Уткнувшись лбом в окно, Кара изучала город, плывущий под неподвижными, словно каменными, облаками. Мужчины и женщины наводнили тротуары, толкаясь, прогуливаясь, смеясь в мобильники, уплетая бутерброды и жареную курицу из картонок навынос, или просто брели, погрузившись в себя, опустив головы и засунув руки в карманы. Они почти не отличались бы от лондонцев, если бы не жутковатая симметрия разделенных надвое лиц. Проходя мимо окон, они не отбрасывали отражений, словно город населяли вампиры. Местные не обращали никакого внимания на лондонцев, идущих по городу, отражавшемуся в их зеркалах, по городу, который Кара называла родным.
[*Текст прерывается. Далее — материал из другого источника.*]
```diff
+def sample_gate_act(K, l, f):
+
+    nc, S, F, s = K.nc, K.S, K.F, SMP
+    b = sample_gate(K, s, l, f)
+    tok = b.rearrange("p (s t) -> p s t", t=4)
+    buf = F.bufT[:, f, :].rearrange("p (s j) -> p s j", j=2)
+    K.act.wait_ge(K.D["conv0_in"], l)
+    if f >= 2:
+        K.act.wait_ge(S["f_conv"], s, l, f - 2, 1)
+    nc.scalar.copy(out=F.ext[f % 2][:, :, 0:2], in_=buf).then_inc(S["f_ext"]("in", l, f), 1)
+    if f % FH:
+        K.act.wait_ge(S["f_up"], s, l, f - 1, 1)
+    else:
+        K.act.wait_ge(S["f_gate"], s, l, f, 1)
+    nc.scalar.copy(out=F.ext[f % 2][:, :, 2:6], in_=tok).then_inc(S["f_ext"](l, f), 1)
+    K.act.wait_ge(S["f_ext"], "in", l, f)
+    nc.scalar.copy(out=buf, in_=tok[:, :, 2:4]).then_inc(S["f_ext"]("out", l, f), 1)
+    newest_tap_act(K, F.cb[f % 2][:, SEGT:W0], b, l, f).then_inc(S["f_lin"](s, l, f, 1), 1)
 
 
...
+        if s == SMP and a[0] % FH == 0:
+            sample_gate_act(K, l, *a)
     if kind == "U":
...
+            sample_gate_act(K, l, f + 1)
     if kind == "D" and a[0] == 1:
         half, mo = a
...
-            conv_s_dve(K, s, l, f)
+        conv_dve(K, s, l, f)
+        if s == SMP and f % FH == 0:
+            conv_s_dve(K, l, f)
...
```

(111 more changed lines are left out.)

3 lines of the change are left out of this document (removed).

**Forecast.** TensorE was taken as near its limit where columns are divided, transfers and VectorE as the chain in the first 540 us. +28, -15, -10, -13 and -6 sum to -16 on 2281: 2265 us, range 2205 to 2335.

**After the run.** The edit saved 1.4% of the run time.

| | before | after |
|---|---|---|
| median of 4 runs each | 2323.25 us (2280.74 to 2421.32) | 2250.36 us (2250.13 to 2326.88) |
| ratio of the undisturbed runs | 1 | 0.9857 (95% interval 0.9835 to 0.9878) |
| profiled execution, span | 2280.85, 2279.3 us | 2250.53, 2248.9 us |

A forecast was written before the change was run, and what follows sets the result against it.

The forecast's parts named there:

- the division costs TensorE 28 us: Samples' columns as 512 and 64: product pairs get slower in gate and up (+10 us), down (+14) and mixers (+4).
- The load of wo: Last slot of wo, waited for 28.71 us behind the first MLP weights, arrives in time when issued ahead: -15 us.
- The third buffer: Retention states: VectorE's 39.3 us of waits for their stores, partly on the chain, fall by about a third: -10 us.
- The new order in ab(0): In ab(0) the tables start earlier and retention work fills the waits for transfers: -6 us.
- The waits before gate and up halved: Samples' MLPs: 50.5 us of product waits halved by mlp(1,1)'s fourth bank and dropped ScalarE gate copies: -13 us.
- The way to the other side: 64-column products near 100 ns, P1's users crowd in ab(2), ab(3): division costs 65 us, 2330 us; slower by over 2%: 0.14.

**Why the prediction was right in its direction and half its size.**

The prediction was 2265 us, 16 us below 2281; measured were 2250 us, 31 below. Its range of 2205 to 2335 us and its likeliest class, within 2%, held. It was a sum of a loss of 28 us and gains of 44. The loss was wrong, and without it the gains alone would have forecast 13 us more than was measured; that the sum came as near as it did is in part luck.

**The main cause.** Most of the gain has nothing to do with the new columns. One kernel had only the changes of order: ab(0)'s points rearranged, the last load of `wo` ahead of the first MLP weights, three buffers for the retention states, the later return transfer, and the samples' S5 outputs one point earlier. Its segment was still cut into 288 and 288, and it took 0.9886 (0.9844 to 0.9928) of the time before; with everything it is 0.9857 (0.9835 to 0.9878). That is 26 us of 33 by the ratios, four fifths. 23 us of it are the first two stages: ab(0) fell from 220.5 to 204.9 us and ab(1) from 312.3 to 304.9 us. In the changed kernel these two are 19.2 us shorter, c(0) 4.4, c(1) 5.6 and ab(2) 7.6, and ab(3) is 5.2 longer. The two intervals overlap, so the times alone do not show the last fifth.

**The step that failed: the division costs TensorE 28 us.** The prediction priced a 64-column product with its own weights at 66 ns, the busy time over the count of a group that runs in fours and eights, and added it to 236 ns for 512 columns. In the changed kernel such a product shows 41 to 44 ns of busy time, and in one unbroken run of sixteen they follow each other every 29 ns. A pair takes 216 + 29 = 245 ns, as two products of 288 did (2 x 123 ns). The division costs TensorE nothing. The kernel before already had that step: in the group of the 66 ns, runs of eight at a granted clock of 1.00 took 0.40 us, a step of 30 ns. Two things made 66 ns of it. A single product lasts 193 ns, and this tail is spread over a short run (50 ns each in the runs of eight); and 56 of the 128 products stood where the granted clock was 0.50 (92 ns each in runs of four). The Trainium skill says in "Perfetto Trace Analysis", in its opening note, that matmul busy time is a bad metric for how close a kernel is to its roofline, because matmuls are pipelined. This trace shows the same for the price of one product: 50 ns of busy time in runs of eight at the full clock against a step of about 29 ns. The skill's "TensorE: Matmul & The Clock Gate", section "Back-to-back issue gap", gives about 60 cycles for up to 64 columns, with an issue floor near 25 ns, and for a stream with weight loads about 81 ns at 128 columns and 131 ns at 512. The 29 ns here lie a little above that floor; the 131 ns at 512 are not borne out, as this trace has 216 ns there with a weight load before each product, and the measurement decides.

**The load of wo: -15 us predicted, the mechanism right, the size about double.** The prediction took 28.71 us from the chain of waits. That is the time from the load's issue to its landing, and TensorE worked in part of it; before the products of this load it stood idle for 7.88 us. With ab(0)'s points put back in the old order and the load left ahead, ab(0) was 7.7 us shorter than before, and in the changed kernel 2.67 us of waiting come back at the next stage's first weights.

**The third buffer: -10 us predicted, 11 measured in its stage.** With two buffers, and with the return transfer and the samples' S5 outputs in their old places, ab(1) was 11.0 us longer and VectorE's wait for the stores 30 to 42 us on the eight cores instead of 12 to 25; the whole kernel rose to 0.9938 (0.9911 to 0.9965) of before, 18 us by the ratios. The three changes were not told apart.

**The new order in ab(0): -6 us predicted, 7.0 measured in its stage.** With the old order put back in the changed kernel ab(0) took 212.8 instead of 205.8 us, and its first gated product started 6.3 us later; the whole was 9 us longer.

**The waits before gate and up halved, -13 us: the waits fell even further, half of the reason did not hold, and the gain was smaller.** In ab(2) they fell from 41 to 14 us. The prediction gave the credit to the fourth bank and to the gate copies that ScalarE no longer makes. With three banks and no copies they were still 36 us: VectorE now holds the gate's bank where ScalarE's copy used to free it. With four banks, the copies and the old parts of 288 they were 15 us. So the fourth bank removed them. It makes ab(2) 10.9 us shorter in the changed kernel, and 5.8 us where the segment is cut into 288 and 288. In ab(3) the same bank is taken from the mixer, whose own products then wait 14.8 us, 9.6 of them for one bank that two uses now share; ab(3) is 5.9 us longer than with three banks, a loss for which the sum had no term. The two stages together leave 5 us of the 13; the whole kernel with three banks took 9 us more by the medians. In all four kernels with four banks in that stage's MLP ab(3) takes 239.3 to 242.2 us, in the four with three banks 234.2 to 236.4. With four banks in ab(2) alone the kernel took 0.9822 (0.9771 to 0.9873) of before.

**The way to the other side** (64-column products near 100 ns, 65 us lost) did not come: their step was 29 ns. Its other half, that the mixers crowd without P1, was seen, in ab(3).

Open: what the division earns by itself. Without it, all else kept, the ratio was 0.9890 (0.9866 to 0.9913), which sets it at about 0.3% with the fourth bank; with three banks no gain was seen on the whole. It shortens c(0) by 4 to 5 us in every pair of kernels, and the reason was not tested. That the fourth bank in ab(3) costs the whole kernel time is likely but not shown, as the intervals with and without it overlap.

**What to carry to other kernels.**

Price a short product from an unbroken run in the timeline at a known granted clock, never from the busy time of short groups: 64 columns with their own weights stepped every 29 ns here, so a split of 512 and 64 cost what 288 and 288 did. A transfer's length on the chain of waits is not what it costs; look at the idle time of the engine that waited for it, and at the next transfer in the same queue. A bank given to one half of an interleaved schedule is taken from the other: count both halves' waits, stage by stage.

Однако большинство пешеходов не были совершенно симметричными. Как и у капитана Корбина, с одной или с другой стороны у них можно было заметить пришитые отличия: клочки более светлой или более темной кожи, родинки или шрамы, всегда отделенные от соседних участков окантовкой из серебряной нити. У некоторых было по нескольку таких заплаток, и Кара подметила, что эти шли чуть прямее и увереннее остальных. Капитан Корбин скакал за автомобилем на своей спеленатой лошади, сквозь стекло доносилось цоканье копыт.
Над ними нависали растянутые и исковерканные здания: искаженные отражения тех, что остались дома. Старый паб «Черный монах» возвышался готическим кошмаром; «Огурец» растянулся в стеклянную слезу. Кара вздрогнула. Как будто Лондон, каким она его знала, потек под дождем.